**Directions:** Locate and copy each line in the data that contains the word "scores".

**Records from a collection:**
:::::

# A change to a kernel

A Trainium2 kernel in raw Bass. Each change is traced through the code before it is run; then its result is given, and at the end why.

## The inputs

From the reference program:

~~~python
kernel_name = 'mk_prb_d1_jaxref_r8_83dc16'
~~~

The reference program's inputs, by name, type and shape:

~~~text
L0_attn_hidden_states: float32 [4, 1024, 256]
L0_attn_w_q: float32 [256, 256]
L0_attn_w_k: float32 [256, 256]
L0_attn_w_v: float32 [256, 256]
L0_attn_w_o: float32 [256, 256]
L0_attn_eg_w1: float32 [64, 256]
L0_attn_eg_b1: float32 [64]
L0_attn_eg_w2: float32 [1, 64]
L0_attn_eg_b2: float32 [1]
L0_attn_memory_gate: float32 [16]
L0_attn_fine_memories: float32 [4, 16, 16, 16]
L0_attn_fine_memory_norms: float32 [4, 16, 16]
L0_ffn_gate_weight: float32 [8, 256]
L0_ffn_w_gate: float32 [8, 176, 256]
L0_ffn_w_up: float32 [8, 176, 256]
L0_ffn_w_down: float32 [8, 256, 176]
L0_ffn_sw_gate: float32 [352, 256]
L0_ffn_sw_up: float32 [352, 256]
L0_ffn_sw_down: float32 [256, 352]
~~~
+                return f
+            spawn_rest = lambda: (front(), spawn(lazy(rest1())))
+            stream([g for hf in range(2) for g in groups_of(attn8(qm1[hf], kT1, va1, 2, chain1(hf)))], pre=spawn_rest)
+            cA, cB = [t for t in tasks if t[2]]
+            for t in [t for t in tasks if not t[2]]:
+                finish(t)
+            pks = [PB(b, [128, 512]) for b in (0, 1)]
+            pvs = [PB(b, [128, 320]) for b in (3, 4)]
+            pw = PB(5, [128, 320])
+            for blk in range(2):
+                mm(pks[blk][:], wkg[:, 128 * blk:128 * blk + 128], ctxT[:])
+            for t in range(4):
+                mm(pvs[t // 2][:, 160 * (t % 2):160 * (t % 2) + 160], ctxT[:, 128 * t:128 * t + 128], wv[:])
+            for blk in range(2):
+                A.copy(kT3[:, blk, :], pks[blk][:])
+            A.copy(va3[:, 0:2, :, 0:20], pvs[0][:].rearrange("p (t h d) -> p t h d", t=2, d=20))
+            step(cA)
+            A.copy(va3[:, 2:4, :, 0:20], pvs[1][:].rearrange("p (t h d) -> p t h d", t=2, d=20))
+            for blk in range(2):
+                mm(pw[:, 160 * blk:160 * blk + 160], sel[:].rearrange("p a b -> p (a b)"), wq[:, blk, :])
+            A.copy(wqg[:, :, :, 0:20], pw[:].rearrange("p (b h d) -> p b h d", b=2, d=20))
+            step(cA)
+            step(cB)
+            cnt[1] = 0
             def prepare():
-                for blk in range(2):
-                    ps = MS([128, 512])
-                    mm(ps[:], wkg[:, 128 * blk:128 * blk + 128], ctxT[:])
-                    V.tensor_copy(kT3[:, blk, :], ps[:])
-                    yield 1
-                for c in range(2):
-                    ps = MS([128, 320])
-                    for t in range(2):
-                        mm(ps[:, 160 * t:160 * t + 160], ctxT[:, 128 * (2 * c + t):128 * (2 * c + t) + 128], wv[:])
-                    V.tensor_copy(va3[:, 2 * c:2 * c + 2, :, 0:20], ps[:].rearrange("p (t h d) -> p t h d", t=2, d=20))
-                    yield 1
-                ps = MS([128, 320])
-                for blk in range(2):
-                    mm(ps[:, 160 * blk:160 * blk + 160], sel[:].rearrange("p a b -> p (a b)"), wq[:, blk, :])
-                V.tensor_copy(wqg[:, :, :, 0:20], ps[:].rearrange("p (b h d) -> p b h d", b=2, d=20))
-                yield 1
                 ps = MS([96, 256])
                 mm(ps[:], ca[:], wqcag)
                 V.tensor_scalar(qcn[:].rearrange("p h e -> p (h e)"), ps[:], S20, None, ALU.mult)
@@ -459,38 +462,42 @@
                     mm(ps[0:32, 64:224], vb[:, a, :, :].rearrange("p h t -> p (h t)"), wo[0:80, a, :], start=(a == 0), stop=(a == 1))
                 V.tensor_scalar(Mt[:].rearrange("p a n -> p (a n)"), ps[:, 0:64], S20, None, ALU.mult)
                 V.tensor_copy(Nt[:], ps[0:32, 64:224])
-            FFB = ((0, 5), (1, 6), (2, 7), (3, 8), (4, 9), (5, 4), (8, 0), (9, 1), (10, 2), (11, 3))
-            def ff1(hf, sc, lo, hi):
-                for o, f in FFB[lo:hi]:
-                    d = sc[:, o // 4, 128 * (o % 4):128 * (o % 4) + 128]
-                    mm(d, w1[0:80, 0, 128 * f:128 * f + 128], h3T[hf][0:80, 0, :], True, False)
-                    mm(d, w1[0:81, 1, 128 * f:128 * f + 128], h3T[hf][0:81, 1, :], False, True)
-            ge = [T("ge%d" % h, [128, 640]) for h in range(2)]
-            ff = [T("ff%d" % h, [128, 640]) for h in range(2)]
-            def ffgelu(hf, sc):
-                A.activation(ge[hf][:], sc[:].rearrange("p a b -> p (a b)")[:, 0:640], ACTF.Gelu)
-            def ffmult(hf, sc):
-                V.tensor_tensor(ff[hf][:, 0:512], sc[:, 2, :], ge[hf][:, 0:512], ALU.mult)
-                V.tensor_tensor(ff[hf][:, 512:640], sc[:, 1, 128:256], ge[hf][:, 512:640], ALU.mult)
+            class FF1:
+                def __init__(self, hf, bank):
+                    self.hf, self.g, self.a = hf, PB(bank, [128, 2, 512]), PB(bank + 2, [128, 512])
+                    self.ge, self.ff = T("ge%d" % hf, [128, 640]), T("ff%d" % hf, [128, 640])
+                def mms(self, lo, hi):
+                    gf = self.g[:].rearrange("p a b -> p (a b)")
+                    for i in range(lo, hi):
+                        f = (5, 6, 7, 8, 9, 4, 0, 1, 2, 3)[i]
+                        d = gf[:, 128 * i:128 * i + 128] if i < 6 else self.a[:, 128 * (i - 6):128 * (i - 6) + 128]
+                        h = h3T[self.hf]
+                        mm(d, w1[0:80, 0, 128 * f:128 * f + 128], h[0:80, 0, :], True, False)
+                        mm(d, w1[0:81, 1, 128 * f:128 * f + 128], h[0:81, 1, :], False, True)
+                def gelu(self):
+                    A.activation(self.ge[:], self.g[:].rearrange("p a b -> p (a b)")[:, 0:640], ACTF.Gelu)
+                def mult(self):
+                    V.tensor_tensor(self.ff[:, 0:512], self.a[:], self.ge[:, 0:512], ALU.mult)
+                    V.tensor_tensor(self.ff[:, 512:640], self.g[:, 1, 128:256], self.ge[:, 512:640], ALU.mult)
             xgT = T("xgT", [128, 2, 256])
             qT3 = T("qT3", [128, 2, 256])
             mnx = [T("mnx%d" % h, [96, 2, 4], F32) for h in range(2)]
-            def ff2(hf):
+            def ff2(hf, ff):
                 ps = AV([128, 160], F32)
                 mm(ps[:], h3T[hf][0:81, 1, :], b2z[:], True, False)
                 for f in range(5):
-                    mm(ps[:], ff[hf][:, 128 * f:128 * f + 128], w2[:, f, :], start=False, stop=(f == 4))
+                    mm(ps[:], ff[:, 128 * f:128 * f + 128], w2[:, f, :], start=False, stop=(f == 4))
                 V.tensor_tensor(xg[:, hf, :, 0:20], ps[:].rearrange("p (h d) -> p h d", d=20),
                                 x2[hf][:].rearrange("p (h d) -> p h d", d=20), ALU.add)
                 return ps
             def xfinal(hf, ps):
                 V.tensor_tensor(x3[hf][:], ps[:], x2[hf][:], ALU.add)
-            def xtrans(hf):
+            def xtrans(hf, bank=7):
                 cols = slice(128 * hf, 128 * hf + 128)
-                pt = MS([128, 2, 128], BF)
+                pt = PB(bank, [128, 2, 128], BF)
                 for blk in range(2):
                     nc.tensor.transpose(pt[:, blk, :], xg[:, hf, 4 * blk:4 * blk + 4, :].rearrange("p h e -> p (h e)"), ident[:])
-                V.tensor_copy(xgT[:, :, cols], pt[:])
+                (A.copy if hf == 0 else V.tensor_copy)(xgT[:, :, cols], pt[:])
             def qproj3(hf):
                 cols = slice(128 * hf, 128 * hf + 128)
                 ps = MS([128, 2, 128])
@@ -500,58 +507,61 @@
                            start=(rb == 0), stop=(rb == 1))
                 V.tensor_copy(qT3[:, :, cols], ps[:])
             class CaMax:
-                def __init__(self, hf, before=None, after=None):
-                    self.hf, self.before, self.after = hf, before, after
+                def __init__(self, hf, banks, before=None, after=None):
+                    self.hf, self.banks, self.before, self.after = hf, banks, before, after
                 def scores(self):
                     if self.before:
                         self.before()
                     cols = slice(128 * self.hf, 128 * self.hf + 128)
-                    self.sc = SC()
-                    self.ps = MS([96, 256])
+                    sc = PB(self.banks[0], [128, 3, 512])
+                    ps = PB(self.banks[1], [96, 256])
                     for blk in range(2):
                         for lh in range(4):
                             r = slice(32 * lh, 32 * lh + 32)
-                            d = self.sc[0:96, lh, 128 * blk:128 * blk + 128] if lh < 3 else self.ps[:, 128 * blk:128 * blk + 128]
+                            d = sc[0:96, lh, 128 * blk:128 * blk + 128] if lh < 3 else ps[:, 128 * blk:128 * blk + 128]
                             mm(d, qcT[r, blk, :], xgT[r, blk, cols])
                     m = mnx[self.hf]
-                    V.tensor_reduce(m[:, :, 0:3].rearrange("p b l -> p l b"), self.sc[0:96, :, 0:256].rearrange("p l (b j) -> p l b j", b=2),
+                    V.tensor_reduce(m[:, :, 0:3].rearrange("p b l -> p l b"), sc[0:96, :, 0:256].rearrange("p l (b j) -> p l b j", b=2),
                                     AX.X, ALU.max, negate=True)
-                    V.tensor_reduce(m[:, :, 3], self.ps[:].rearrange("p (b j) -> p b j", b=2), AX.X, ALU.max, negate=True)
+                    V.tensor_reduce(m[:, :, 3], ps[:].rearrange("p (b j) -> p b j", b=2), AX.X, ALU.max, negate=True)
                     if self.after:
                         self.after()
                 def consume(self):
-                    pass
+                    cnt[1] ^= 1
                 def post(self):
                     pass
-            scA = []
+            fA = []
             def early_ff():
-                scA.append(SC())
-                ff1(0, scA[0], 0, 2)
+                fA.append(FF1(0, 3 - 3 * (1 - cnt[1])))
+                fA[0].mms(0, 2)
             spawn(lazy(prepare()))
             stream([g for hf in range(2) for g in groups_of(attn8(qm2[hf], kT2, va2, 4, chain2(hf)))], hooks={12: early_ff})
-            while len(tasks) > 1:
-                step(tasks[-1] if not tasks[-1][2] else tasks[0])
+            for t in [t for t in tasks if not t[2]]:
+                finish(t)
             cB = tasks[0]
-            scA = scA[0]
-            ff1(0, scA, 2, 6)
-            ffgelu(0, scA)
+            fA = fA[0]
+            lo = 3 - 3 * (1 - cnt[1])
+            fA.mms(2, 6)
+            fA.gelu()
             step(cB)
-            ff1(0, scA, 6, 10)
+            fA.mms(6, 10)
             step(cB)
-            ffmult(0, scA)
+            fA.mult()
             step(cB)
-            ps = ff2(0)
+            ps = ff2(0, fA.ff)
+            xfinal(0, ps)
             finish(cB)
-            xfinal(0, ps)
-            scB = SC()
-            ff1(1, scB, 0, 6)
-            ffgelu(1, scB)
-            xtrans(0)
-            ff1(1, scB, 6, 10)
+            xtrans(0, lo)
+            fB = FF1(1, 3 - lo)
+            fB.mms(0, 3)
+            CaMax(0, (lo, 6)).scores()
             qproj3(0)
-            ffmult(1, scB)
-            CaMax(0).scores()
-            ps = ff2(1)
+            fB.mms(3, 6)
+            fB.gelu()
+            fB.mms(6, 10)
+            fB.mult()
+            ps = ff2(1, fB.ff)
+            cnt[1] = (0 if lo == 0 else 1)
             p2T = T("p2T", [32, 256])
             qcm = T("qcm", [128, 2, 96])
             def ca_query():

:::::

**Expected answer:**
                 def scores(self):
+            CaMax(0, (lo, 6)).scores()
-            CaMax(0).scores()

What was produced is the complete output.